Validity of resulting kernel

To show that k is a valid kernel for any policy, we will deduce that the matrix with elements i, j given by

$$\begin{aligned} k(\hat{x}_i,\hat{x}_j) = k_{ij} = \sum _{0\le k,l \le n} A_{ik}A_{jl} k_Q(x_{i}^{(k)},x_{j}^{(l)}) \end{aligned}$$

(17)

is positive semidefinite (and, trivially, symmetric in i and j) for any given valid kernel \(k_Q\).
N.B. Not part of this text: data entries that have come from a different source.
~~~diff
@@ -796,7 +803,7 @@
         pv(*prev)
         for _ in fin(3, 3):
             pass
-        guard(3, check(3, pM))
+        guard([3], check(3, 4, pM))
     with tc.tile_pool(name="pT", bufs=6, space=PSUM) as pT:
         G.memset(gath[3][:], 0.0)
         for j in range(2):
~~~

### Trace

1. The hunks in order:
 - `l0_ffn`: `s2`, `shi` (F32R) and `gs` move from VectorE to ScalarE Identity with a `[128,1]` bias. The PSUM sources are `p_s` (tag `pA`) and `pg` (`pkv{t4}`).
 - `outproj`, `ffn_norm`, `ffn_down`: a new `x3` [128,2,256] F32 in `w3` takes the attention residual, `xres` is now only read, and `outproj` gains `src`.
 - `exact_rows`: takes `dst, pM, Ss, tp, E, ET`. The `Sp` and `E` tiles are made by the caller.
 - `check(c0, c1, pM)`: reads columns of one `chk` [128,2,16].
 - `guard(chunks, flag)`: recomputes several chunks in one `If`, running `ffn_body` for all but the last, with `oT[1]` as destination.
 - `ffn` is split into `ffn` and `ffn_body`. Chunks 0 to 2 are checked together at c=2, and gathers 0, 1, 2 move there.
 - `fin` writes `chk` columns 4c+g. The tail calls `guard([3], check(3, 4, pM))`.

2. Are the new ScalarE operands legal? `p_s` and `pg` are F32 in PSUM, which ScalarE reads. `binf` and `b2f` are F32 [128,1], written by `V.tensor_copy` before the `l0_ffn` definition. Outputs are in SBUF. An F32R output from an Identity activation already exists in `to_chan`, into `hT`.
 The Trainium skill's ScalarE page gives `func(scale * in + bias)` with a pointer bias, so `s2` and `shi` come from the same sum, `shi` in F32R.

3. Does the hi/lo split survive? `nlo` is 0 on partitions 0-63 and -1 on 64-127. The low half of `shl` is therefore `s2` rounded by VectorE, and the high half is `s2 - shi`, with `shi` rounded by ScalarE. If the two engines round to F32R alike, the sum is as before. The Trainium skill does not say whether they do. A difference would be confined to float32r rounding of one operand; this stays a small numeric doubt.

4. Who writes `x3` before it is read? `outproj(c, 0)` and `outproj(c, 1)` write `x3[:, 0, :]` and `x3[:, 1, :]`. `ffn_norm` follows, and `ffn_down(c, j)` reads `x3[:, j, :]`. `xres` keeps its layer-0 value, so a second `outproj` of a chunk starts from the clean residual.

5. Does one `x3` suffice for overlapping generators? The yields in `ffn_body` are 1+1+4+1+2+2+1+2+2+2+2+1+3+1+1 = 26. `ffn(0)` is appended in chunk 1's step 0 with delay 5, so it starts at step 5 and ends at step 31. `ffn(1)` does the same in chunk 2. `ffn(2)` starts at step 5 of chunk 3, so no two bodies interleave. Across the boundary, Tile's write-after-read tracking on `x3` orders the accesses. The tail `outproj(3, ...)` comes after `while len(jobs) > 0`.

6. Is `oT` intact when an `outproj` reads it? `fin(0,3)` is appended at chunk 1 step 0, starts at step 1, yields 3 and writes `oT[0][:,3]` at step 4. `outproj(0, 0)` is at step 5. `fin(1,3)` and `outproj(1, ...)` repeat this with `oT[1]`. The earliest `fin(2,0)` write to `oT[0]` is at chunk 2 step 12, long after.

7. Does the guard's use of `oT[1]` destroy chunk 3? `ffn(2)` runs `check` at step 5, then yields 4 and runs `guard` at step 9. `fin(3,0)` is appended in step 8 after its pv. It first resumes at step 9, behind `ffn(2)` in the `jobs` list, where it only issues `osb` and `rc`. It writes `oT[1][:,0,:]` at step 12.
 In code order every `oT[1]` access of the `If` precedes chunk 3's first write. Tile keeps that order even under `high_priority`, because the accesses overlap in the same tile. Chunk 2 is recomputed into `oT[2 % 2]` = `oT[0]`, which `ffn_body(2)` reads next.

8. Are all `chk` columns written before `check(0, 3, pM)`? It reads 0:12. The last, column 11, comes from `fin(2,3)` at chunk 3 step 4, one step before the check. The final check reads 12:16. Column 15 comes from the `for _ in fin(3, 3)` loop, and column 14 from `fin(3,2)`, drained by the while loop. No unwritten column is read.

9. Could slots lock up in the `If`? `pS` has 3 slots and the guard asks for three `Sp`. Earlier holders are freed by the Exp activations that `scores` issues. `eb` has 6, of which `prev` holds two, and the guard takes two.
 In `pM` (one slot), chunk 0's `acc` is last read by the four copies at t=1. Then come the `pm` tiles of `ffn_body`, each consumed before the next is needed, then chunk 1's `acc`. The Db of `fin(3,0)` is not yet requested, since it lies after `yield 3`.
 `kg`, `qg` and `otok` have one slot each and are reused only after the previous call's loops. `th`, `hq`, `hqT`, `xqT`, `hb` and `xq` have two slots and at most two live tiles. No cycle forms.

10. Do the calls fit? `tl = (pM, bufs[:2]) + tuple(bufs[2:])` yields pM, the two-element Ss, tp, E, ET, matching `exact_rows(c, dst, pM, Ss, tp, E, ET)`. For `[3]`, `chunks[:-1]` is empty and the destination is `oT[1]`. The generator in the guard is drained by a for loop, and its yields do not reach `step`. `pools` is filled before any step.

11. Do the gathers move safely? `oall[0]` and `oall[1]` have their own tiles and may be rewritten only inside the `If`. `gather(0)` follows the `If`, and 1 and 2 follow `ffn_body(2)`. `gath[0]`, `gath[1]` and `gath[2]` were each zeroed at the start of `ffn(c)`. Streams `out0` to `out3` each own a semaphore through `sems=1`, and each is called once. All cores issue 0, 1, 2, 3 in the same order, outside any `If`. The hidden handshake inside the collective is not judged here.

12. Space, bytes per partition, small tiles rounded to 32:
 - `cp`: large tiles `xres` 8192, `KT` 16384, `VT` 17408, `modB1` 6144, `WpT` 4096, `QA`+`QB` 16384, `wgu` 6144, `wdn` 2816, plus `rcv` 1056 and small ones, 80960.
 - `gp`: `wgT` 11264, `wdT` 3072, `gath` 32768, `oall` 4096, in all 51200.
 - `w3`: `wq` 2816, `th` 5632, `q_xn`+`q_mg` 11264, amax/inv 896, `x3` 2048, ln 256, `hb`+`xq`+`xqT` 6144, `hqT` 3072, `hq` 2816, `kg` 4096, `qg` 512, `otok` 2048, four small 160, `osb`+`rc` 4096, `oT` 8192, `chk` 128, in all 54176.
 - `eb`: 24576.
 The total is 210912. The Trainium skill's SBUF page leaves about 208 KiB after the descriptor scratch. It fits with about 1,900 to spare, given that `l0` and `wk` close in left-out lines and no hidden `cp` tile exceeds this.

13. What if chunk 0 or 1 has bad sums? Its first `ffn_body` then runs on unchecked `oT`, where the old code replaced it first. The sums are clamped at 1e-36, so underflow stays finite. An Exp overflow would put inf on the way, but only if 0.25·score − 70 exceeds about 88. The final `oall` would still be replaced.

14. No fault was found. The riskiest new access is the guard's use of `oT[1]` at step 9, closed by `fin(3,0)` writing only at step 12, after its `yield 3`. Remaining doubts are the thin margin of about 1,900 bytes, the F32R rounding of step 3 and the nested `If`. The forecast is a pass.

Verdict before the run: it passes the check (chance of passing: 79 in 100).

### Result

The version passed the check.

This is equivalent to the statement that for any vector with elements \(v_i\), the dot product \(\sum _{i,j}v_i k_{ij} v_j \ge 0\) given that for any \(x'\) and \(v'\), \(\sum _{m,n}v'_mk_Q(x'_{m},x'_{n})v'_n \ge 0\).
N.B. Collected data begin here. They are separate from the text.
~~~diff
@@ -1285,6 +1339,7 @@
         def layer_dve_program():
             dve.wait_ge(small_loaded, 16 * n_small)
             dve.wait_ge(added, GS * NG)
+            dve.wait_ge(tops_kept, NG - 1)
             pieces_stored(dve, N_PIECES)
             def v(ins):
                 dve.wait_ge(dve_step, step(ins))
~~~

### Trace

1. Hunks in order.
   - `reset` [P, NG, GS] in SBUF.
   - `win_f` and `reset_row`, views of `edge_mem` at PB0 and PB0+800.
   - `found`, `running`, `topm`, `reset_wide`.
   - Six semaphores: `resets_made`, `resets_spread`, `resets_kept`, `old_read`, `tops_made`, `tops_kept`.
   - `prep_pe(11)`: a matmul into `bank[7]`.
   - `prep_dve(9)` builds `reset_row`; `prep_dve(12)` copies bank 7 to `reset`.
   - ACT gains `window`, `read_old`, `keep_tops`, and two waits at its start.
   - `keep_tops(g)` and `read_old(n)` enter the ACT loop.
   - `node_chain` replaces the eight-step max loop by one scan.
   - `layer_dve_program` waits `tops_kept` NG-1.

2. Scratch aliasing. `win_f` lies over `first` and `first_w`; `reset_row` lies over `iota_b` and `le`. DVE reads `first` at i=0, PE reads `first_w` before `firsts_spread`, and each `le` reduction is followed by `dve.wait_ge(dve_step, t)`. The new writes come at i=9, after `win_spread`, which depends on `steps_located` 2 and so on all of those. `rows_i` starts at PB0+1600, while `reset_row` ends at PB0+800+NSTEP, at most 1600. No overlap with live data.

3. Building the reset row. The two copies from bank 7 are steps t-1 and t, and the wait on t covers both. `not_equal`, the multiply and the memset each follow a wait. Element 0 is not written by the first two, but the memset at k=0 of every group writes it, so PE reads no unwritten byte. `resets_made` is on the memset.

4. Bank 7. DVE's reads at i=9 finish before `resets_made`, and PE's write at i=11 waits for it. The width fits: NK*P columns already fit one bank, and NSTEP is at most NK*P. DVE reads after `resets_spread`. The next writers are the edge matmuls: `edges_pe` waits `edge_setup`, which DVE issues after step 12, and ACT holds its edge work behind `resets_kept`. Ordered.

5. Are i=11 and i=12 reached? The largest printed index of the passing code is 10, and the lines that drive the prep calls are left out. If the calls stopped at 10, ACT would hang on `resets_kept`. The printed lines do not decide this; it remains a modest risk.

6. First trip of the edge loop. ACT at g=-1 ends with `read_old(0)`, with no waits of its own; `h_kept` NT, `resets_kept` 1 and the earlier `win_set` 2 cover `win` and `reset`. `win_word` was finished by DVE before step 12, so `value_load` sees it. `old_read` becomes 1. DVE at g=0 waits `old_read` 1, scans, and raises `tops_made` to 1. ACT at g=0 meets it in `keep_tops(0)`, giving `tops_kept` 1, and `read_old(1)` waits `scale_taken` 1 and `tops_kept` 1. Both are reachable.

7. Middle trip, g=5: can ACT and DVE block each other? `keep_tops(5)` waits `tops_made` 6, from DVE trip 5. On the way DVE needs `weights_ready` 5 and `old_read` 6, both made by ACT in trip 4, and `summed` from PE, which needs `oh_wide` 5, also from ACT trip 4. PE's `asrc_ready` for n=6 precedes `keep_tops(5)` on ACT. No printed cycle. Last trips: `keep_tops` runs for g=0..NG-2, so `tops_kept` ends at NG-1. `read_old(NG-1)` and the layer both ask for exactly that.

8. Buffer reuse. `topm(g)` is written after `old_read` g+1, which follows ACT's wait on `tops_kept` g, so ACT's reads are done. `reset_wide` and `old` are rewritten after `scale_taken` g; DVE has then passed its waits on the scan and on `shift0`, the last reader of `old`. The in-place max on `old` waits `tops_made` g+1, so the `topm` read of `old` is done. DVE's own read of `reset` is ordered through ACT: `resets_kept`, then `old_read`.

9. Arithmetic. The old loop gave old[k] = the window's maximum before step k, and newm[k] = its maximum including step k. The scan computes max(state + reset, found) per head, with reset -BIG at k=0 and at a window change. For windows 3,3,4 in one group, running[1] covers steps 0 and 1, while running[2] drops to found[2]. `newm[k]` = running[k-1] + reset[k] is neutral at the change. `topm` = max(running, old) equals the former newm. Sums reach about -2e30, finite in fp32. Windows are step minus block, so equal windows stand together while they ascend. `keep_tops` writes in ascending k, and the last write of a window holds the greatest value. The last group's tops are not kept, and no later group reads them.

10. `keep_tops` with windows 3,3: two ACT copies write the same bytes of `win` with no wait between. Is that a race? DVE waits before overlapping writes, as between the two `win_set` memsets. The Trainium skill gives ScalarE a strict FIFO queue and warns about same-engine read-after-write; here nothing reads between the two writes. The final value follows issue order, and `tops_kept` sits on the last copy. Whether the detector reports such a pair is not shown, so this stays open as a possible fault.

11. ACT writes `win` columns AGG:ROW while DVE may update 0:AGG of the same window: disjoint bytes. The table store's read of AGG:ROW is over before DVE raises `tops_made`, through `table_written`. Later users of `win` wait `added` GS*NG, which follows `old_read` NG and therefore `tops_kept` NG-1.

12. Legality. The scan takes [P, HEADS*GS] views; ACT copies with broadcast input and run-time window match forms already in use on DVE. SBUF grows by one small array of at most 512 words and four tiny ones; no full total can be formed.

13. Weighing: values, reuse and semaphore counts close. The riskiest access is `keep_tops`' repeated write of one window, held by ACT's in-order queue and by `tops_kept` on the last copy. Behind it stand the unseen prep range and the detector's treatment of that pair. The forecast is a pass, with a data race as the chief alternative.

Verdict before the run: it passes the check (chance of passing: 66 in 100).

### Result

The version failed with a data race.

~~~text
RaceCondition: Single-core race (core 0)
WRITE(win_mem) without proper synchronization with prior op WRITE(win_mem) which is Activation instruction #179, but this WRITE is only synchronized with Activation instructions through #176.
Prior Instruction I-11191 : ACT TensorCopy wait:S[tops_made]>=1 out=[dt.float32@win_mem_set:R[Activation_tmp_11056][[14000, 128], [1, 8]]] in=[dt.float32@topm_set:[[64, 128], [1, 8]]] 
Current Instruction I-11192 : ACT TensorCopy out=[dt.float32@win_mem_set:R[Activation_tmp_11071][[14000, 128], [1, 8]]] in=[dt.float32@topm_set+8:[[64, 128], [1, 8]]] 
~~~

$$\begin{aligned} \sum _{i,j}v_i k_{ij} v_j &= \sum _{i,j, k,l}v_i A_{ik}v_jA_{jl} k_Q(x_{i}^{(k)},x_{j}^{(l)}) \end{aligned}$$

(18)

$$\begin{aligned} &= \sum _{(i,j), (k,l)}(v_i A_{ik})(v_jA_{jl}) k_Q(x_{i}^{(k)},x_{j}^{(l)}) \end{aligned}$$

(19)

$$\begin{aligned} &= \sum _{m,n}v'_m v'_n k_Q(x'_{m},x'_{n}) \end{aligned}$$

(20)

$$\begin{aligned} &\ge 0 \end{aligned}$$

(21)

as required, where we have ‘unrolled’ the matrix \(v_i A_{ik}\) into the vector \(v'_m\) with \(x_i^{(k)}\) the corresponding \(x'_m\) values and replaced summation over i, k with summation over m and correspondingly summation over j, l with n.

Appendix 2

The GP employed has prior mean equal to 0 and base covariance for the latent (value) variables that factors into an RBF function term in state space and a Kronecker-delta function in action-space (as actions are discrete we assume independence in the value across the different actions) analogously to Engel et al. [2005]:

$$\begin{aligned} \text {cov}(Q(s_i,a_i),Q(s_j,a_j)) = k_Q((s_i,a_i),(s_j,a_j)) = \sigma _p^2\exp (\frac{(s_i-s_j)^2}{2l^2})\delta _{a_i a_j}, \end{aligned}$$

(22)

where we chose \(\sigma _p^2 = 1\) and \(l=0.25\) for the experiments presented.

The DQN trained to produce Fig1b has two hidden layers of 256 neurons, batch size 128, Adam optimiser [Kingma and Ba, 2014] with learning rate of 0.001 and was trained for 100k gradient steps.

Here we report the same results from Figs. 1c and 1d but for a wider range of the state-space, where we observe that even outside the main region of interest, in the regions where no data is present the posterior value mean and standard deviation tend to the prior mean and standard deviation, i.e. low value and higher standard deviation, as is desirable in the offline RL setting for unsupported regions.